Mengapa Ayam Bakar Khas Indonesia Begitu Kaya Rasa? Temukan Jawabannya Disini Mengapa Ayam Bakar Khas Indonesia Begitu Kaya Rasa? Temukan Jawabannya Disini

Foto : kompas.com

  • RAA
  • Rabu, 04 November 2020 - 16:00 WIB

Mengapa Ayam Bakar Khas Indonesia Begitu Kaya Rasa? Temukan Jawabannya Disini


Ayam bakar adalah masakan khas Indonesia dan Malaysia, dan secara harfiah berarti "ayam panggang" dalam bahasa Indonesia dan Melayu.


Di Jawa, ayam biasanya direndam dengan campuran kecap manis dan minyak kelapa, dioleskan dengan sikat saat dipanggang.

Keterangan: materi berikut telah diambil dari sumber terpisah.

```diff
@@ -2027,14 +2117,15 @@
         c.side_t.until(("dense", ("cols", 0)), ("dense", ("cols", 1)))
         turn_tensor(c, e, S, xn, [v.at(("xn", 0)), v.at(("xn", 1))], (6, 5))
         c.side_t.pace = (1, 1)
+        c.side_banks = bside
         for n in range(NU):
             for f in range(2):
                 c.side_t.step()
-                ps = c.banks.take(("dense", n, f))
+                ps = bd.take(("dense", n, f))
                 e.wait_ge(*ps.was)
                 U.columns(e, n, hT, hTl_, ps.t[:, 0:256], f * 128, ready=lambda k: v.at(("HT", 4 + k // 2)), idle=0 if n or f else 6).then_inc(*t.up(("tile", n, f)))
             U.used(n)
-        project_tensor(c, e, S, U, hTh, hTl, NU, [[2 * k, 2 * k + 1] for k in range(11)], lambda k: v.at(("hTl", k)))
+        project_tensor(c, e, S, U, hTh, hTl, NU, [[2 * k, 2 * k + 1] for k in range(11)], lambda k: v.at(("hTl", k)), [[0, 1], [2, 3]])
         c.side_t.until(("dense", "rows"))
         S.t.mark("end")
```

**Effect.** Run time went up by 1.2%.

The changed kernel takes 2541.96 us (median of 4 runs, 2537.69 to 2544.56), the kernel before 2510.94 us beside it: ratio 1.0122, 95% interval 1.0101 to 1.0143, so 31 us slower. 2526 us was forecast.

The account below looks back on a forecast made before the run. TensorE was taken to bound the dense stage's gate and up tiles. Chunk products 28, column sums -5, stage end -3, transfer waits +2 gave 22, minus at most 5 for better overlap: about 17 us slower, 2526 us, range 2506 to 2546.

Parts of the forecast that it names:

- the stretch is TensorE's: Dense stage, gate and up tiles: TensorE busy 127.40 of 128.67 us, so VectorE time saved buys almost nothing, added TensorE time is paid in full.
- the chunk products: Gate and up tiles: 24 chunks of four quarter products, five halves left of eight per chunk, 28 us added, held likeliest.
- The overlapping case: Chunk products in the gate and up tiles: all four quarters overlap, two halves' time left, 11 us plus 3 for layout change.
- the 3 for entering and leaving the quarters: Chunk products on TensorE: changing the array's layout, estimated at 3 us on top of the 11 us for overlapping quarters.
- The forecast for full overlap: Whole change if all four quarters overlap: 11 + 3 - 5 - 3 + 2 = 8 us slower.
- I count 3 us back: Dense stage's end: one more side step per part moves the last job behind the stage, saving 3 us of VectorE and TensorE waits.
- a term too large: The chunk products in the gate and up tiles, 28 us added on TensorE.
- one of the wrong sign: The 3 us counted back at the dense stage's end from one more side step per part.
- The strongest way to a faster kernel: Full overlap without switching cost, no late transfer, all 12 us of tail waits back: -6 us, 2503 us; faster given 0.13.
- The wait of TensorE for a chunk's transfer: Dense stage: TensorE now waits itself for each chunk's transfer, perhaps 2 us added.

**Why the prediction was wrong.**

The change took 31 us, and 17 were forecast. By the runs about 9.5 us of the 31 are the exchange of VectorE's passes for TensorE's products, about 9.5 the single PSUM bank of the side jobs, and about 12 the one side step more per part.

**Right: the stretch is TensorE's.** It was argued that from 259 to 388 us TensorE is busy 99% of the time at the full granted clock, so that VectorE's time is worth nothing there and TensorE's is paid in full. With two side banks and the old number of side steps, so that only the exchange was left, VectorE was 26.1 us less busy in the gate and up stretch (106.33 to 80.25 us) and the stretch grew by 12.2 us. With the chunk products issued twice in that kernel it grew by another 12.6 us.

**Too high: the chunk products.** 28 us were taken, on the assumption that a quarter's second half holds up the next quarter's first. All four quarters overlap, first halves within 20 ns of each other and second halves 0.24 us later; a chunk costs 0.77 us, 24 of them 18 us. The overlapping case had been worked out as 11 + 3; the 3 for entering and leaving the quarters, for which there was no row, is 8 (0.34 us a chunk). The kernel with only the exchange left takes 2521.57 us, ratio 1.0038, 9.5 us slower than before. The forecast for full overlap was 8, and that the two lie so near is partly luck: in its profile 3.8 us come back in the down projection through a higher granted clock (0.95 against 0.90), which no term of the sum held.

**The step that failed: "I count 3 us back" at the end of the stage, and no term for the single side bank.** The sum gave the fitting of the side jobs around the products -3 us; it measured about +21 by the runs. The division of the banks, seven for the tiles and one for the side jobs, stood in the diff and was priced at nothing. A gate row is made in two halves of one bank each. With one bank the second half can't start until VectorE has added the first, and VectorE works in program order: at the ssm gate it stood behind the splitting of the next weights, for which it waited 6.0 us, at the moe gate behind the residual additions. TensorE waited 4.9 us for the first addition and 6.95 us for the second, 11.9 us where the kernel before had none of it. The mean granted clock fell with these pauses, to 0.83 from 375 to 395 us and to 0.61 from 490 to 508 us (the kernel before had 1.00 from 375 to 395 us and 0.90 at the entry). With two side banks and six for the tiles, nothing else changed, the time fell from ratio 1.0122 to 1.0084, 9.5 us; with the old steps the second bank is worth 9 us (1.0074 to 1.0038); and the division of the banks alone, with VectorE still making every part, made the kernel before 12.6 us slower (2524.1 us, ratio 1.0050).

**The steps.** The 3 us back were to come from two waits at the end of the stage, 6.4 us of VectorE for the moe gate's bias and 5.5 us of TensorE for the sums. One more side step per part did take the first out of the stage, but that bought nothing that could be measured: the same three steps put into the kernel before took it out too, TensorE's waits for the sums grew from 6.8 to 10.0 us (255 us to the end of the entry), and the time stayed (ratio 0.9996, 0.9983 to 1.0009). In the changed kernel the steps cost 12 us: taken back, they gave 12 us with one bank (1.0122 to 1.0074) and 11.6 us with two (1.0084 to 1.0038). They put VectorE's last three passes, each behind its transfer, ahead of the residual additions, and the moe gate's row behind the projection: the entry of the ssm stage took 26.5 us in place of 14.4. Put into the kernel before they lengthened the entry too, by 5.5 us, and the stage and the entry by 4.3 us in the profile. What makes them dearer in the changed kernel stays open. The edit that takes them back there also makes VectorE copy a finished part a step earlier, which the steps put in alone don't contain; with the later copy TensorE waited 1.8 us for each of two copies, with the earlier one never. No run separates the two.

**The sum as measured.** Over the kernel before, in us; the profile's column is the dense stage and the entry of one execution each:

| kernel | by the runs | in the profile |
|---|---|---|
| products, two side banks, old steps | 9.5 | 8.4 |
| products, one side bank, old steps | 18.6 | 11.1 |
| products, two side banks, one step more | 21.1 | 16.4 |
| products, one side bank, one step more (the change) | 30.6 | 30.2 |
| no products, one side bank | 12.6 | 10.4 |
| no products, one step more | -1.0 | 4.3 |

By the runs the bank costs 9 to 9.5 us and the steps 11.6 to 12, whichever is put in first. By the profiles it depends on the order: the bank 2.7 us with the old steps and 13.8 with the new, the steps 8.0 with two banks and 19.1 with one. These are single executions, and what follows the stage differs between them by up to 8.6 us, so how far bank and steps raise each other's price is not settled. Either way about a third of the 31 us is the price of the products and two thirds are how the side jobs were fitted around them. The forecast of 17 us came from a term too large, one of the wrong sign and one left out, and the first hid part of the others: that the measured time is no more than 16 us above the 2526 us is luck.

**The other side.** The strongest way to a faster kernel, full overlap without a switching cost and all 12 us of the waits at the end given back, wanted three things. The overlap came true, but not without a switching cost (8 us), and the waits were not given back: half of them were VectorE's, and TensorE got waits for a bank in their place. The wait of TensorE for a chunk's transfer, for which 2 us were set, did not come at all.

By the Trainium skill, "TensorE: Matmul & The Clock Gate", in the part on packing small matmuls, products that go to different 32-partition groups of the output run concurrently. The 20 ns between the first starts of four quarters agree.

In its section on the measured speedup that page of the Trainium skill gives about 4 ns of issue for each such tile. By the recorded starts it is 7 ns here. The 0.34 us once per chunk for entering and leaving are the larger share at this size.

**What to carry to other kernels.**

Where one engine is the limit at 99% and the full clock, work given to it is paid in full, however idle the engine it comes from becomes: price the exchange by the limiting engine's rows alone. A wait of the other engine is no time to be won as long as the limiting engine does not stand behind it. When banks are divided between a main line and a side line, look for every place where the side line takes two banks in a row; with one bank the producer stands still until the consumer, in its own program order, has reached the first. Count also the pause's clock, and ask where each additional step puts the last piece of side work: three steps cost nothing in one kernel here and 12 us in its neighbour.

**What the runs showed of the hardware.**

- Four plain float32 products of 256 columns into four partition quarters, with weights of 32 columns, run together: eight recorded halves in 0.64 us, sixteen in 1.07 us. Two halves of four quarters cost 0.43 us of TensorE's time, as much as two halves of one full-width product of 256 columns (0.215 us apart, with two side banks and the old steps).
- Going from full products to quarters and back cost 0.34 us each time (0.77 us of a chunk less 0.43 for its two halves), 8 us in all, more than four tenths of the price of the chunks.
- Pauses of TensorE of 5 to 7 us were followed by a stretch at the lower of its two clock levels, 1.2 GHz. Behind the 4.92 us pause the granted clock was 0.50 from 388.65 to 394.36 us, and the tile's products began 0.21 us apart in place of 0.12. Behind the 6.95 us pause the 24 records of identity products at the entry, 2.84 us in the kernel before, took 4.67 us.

Campuran bumbu bumbu mungkin berbeda antar daerah, tetapi biasanya terdiri dari kombinasi bawang merah giling, bawang putih, cabai, ketumbar, asam jawa, kemiri, kunyit, lengkuas dan garam.

Di Jawa, ayam bakar biasanya terasa agak manis karena banyaknya kecap manis baik sebagai bumbu perendam atau saus celup.

Sedangkan ayam bakar Padang, Bali, Lombok dan sebagian besar Sumatera biasanya lebih pedas dan lebih kemerahan dengan tambahan jumlah cabai, kunyit dan bumbu lainnya, dan tidak adanya kecap manis.

Potongan ayam biasanya dimasak sebagian dalam campuran bumbu menggunakan api kecil sebelum dipanggang, agar ayam menyerap bumbu dengan merata.

Selama proses pemanggangan, sisa bumbu dioleskan pada ayam. Ayam bakar biasanya disajikan dengan sambal terasi atau sambal kecap (irisan cabai dan bawang merah dalam kecap manis) sebagai saus atau bumbu dan irisan ketimun dan tomat sebagai hiasan.

Ada banyak resep ayam bakar, di antaranya yang populer adalah ayam bakar ala Padang, ayam percik dan ayam golek dari Malaysia, ayam bakar Taliwang pulau Lombok, bakakak hayam dari daerag Sunda, dan ayam bakar bumbu rujak ala Jawa.


Biasanya, ayam direndam dengan campuran kombinasi bumbu, terkadang kecap manis, lalu dipanggang.